Lines in the listing below may contain the string "range". Say how many do, giving only the number.

• EXTRACTED DATA:
=== Begin Enclosure ===

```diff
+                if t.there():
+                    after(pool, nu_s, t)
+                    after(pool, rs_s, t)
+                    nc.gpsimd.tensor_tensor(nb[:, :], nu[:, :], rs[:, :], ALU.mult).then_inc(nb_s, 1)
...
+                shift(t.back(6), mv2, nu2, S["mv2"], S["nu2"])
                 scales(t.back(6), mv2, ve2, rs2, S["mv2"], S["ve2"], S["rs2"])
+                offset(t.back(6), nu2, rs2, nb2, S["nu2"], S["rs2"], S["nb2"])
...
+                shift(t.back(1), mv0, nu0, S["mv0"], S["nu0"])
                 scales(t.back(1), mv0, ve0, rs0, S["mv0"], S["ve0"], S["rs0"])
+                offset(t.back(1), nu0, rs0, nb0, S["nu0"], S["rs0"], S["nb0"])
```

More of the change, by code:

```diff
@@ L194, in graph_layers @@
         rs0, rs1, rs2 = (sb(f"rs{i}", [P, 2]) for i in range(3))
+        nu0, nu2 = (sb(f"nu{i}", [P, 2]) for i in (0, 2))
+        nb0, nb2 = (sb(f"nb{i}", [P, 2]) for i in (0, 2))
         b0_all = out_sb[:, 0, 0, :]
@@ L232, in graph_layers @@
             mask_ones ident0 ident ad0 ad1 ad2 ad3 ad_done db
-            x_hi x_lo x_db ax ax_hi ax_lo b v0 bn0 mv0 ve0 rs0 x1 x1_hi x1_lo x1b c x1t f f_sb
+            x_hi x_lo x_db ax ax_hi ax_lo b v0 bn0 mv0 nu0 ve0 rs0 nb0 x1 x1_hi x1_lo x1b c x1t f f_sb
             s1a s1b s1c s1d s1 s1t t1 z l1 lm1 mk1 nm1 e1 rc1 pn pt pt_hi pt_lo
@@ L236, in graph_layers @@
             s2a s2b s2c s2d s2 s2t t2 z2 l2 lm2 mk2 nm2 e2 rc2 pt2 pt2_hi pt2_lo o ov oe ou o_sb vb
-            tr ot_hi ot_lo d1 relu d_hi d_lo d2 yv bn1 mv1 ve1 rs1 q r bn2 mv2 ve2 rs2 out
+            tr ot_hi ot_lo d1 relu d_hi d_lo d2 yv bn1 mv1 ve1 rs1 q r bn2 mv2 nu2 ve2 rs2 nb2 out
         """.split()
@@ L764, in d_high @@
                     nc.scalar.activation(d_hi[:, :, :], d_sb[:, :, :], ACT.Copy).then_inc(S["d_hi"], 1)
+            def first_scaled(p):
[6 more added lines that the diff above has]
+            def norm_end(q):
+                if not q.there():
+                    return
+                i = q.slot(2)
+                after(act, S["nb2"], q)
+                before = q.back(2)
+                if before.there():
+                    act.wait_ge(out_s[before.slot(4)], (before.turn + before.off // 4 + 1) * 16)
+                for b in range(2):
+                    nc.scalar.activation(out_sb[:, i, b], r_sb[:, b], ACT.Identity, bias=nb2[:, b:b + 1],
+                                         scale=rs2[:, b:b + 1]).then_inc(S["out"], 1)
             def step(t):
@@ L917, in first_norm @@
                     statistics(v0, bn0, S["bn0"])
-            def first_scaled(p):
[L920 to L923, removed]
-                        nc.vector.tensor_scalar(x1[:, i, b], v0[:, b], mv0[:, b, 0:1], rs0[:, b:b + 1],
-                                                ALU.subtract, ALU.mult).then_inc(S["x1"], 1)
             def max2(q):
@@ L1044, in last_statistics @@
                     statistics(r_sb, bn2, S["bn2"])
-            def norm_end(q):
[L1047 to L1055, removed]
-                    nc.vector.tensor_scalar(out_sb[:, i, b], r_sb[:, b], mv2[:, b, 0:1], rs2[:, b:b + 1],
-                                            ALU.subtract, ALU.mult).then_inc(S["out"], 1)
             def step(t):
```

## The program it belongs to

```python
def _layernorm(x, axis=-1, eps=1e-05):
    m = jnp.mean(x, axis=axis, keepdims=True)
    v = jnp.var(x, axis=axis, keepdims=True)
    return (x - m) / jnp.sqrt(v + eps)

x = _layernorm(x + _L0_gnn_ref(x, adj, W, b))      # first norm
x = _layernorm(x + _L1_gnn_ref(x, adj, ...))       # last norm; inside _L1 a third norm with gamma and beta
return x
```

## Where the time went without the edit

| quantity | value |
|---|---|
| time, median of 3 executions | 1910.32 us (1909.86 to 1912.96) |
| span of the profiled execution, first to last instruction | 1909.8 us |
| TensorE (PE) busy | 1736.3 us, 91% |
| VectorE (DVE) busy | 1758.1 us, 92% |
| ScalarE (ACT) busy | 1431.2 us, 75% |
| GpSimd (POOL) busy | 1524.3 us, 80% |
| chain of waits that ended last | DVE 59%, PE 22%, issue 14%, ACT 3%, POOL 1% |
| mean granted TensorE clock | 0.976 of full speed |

=== End Enclosure ===

• TASK SOLUTION:
2